Prime Day Deals? Don’t Hold Your Breath

With Prime Day (yep, it’s still on for July) around the corner, many sellers are rethinking their discount strategy.Why?

Because discounting imported goods taxed at 145% just isn’t feasible anymore.Some sellers are skipping the sales entirely, while others are dialing back hard.

If you’ve been stockpiling or sourcing locally—you’re sitting pretty.

China Quietly Rolls Back Retaliatory Tariffs

Here’s a small silver lining:Last Friday, China rolled back 125% tariffs on certain U.S.-made semiconductors.

It’s a strategic move (and maybe a tiny olive branch?)—but it doesn’t help much if you’re in the business of importing fragrances, packaging, or handmade supply goods from overseas.

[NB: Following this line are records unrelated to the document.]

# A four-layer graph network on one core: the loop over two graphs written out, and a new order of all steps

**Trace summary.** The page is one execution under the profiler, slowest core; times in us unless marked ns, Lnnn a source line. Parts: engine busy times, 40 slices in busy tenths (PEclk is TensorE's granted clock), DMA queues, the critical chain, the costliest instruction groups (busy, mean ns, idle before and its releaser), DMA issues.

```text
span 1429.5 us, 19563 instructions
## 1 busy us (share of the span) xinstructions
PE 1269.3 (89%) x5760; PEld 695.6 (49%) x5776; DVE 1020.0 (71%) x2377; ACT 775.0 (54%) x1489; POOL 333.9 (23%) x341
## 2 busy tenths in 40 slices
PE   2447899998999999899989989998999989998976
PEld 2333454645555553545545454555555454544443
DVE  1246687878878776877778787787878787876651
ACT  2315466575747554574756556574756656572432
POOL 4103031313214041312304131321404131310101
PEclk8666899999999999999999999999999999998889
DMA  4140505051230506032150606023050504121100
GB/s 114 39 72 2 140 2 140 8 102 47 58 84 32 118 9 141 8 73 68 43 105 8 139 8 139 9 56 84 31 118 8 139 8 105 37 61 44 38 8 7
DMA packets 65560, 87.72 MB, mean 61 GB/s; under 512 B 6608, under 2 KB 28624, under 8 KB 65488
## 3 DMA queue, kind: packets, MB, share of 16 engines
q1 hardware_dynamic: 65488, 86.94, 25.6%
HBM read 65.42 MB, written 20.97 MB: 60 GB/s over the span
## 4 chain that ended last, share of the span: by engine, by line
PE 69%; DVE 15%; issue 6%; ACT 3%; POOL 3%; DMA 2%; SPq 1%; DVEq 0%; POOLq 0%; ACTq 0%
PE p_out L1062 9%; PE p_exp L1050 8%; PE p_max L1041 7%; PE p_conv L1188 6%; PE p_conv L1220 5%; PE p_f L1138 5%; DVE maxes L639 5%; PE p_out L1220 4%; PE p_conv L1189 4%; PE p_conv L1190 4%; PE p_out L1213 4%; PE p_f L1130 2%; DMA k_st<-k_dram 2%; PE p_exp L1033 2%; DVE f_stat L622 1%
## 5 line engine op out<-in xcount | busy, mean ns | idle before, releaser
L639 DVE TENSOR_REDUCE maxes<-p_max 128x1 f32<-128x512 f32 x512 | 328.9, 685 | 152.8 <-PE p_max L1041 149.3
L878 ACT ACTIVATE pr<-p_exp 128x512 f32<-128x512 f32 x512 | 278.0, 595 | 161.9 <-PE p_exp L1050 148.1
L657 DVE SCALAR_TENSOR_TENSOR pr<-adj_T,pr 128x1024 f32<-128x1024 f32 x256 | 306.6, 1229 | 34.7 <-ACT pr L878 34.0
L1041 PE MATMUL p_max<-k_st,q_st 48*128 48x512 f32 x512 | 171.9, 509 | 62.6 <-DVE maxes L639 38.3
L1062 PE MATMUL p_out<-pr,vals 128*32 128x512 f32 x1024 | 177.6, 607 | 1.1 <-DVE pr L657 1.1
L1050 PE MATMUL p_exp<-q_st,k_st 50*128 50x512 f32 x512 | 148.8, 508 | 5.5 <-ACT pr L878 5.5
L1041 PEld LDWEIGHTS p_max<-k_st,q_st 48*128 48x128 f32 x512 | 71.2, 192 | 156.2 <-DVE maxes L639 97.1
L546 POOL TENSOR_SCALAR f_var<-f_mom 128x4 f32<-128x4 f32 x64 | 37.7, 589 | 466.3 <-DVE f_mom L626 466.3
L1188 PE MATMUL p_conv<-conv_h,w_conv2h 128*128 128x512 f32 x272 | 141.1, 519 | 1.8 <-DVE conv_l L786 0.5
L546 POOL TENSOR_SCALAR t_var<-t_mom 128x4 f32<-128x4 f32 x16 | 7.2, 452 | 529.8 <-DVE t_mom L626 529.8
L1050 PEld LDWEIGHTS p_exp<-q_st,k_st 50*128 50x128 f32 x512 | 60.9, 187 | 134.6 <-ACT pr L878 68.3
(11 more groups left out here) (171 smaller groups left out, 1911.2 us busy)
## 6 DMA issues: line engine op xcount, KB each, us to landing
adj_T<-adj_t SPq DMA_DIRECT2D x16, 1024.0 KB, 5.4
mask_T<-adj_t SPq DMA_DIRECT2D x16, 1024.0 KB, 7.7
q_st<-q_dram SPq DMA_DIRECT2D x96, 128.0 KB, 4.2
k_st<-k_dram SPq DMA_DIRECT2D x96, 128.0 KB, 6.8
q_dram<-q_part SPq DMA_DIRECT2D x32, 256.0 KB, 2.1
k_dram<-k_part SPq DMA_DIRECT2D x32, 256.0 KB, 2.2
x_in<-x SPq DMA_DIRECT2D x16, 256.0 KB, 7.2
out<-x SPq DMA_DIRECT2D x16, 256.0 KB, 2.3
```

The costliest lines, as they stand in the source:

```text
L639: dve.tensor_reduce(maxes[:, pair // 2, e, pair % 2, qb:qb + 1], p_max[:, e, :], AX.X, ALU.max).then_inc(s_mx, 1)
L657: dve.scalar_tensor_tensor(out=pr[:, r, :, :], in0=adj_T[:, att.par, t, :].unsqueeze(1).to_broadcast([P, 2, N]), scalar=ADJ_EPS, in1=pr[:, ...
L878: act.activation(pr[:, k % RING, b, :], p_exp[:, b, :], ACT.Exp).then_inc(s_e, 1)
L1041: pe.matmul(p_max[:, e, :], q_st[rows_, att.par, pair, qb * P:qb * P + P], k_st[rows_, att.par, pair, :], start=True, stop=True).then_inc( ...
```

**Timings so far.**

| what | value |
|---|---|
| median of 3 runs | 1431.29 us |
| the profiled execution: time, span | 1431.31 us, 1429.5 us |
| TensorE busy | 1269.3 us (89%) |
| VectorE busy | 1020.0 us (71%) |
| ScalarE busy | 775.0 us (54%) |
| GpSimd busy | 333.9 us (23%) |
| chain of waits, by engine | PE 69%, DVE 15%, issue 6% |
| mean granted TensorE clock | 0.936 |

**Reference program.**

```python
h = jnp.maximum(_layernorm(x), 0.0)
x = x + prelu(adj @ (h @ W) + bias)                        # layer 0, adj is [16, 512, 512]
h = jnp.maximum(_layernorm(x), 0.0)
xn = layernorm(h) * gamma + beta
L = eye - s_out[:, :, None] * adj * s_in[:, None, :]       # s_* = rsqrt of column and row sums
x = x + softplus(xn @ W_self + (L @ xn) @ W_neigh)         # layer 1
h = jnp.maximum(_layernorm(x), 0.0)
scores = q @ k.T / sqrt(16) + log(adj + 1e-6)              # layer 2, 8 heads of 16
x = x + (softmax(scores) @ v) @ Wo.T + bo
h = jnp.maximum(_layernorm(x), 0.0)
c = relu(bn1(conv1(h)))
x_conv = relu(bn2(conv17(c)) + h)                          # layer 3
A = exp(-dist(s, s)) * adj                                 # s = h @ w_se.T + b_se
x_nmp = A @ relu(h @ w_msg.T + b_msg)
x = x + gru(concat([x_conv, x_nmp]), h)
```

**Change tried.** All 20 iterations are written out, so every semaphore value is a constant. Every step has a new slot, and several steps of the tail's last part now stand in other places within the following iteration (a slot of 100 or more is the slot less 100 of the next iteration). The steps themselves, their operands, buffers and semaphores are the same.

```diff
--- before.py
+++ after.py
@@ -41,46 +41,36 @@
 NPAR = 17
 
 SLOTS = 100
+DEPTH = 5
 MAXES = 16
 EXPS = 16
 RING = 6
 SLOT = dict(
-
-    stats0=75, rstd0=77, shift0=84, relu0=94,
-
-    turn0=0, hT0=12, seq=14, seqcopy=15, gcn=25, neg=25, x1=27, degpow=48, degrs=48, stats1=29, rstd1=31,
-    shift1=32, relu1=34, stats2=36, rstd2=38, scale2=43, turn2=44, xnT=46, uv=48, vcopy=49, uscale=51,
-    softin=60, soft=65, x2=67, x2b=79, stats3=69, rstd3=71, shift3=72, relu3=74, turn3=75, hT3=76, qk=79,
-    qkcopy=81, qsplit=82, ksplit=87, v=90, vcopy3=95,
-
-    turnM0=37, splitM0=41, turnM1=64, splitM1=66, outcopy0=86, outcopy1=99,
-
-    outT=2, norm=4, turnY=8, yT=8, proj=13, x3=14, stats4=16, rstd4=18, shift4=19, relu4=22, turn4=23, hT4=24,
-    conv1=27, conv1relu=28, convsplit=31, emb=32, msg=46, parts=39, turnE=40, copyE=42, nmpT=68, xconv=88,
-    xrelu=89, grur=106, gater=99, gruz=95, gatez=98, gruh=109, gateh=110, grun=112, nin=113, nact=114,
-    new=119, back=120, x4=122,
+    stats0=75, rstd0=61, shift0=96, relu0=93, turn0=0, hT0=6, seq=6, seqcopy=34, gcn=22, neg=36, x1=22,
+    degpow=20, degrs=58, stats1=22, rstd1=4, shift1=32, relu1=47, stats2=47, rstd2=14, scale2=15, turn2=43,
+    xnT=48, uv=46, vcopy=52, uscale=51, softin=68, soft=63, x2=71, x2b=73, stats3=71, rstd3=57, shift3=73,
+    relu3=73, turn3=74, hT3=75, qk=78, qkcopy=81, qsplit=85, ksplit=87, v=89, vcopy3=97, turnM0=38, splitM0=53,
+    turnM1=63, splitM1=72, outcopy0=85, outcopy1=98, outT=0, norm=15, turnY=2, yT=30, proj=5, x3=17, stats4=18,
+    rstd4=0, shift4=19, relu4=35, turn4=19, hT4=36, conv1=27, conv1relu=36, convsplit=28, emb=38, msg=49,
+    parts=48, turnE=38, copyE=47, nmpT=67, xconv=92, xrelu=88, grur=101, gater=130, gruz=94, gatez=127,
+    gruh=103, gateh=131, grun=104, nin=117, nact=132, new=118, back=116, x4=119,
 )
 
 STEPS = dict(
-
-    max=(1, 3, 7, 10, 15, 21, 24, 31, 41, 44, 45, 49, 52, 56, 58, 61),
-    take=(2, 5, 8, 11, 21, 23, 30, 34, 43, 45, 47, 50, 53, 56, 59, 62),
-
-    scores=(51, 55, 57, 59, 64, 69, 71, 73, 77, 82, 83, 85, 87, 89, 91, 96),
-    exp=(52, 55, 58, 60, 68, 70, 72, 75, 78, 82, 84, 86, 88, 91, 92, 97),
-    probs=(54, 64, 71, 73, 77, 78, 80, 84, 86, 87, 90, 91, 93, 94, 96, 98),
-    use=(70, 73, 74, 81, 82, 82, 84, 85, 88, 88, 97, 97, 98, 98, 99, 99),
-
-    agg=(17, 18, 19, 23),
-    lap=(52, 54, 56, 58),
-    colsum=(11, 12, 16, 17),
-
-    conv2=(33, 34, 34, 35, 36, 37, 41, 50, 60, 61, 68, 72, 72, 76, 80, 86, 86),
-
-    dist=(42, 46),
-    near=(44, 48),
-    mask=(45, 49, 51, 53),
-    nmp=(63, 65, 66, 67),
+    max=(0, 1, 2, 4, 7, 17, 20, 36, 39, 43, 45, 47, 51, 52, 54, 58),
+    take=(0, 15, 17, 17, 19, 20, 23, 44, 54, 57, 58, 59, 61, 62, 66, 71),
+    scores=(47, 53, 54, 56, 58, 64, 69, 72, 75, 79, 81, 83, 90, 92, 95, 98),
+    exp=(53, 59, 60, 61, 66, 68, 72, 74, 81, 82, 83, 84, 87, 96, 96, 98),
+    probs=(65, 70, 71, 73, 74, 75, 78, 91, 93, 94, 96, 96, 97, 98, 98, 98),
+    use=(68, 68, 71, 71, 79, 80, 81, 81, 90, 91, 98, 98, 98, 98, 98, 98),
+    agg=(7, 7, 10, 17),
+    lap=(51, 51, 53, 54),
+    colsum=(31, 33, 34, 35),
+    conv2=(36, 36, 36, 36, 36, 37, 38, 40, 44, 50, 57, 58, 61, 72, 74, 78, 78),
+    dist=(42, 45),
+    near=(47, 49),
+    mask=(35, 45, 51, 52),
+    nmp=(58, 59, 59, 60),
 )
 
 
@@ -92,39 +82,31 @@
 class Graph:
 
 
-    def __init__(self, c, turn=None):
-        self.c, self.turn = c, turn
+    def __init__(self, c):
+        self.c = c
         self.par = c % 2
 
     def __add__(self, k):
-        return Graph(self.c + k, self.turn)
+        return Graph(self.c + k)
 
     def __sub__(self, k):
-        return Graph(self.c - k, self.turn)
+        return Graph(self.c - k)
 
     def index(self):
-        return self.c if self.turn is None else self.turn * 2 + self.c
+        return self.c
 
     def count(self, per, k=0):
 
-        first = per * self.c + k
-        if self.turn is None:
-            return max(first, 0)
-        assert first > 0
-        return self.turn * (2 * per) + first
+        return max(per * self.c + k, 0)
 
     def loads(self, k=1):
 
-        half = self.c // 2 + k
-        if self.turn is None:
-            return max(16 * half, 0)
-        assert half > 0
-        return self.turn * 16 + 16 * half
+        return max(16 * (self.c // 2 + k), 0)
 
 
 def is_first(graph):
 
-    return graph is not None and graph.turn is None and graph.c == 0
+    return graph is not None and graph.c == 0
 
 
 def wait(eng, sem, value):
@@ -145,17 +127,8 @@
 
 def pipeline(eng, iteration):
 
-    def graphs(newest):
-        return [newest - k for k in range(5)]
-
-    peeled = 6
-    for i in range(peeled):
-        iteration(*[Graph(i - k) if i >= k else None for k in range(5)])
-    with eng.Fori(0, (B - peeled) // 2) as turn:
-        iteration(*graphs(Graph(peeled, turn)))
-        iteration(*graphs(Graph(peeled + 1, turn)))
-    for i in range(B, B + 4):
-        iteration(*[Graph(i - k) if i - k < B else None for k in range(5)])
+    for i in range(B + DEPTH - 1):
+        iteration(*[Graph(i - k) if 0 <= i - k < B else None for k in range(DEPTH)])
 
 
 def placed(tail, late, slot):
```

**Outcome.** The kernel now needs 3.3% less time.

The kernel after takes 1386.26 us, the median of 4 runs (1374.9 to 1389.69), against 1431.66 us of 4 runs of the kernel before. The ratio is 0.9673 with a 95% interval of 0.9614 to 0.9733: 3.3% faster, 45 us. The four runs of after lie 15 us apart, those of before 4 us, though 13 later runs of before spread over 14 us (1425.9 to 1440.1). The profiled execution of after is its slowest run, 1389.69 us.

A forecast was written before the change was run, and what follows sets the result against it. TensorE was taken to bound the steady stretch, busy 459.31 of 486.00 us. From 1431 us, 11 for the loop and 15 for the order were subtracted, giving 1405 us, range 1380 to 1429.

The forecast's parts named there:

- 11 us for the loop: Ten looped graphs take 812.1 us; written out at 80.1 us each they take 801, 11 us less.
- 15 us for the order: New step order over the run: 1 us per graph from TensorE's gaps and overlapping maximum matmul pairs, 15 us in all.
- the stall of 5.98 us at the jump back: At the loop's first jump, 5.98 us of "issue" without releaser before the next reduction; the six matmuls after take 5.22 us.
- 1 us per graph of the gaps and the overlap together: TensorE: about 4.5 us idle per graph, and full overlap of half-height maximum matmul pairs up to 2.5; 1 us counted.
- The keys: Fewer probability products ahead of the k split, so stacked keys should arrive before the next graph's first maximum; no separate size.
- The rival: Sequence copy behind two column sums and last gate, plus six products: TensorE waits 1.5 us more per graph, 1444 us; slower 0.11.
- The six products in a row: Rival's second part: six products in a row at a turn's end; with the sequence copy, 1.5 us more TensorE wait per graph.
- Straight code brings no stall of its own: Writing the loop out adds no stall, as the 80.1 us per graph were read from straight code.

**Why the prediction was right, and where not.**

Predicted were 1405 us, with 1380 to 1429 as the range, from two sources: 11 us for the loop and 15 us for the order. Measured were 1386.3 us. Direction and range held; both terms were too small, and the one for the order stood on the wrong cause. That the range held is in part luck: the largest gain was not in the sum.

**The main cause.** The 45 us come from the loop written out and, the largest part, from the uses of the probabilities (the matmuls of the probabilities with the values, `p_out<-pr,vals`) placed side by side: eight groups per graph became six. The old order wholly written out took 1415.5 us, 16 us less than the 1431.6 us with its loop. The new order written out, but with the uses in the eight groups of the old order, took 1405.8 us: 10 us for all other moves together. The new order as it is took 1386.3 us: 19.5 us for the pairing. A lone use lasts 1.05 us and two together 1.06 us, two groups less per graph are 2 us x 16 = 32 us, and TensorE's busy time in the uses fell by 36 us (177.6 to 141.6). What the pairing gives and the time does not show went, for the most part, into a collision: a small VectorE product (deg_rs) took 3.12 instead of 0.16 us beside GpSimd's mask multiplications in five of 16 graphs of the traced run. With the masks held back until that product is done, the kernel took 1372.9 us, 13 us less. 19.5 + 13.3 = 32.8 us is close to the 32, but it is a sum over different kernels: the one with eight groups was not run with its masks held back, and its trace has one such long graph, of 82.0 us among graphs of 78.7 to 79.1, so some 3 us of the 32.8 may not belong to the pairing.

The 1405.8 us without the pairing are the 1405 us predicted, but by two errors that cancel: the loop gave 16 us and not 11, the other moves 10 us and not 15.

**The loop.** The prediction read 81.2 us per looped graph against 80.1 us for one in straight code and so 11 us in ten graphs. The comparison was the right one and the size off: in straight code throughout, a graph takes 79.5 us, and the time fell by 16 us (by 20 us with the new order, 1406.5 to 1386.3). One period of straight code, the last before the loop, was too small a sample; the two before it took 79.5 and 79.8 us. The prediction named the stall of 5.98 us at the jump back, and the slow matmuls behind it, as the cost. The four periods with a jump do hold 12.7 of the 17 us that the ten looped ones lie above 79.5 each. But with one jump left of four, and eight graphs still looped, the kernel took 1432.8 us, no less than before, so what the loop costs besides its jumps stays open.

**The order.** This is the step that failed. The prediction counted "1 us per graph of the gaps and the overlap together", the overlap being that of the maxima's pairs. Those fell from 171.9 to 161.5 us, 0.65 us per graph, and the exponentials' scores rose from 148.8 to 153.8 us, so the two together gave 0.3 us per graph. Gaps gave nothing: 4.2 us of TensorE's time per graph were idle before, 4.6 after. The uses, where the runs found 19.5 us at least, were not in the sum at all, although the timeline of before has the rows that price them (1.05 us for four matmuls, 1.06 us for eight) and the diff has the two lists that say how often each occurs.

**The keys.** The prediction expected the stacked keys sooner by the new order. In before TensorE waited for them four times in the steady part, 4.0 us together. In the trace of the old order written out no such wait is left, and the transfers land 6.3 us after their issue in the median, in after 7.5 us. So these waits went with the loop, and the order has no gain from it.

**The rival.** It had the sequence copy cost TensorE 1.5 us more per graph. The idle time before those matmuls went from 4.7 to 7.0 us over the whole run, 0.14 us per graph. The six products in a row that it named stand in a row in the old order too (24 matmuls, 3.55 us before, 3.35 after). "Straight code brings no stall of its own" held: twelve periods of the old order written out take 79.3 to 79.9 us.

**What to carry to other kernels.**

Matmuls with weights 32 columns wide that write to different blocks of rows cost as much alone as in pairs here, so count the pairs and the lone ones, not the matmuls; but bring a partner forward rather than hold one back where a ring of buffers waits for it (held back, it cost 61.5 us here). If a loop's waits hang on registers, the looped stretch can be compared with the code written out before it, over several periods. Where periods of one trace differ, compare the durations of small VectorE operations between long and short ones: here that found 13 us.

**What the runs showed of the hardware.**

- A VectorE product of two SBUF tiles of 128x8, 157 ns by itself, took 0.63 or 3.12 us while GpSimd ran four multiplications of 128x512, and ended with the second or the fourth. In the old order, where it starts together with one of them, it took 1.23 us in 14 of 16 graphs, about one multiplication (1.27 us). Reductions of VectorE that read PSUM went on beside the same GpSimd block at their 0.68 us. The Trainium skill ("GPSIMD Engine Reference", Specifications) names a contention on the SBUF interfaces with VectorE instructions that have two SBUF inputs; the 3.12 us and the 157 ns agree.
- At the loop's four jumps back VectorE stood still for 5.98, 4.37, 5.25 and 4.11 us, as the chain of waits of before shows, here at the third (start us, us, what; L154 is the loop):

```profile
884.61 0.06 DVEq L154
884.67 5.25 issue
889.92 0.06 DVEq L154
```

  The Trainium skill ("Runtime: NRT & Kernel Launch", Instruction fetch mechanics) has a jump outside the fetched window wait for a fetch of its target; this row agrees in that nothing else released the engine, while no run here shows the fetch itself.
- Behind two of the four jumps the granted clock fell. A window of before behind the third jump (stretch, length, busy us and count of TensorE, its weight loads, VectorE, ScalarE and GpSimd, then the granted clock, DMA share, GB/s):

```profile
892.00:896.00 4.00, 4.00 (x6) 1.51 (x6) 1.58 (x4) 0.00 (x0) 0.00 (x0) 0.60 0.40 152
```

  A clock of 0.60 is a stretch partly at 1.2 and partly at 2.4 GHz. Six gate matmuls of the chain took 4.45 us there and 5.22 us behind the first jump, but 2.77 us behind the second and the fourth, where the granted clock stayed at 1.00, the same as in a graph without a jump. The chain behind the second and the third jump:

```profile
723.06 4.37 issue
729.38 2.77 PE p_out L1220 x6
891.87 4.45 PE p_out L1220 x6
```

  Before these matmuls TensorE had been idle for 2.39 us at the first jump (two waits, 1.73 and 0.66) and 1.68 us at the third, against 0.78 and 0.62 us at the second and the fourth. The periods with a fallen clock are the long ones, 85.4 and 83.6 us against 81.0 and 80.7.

What Handmade Sellers Should Do Right Now

  • Audit your inventory: What’s at risk? Anything dependent on China? Plan now.

  • Communicate with suppliers: Ask about delays, pricing updates, or alternate options.

  • Consider small-batch + domestic sourcing: It’s not just on-brand—it’s a supply chain flex.

  • Adjust for Q3 pricing: If your COGS are going up, your prices might need to too.

This is just the beginning of what could be a wild ride for product-based businesses.We’ll keep checking in—so you don’t have to obsessively refresh trade headlines.

Stay nimble. Stay informed. Stay profitable.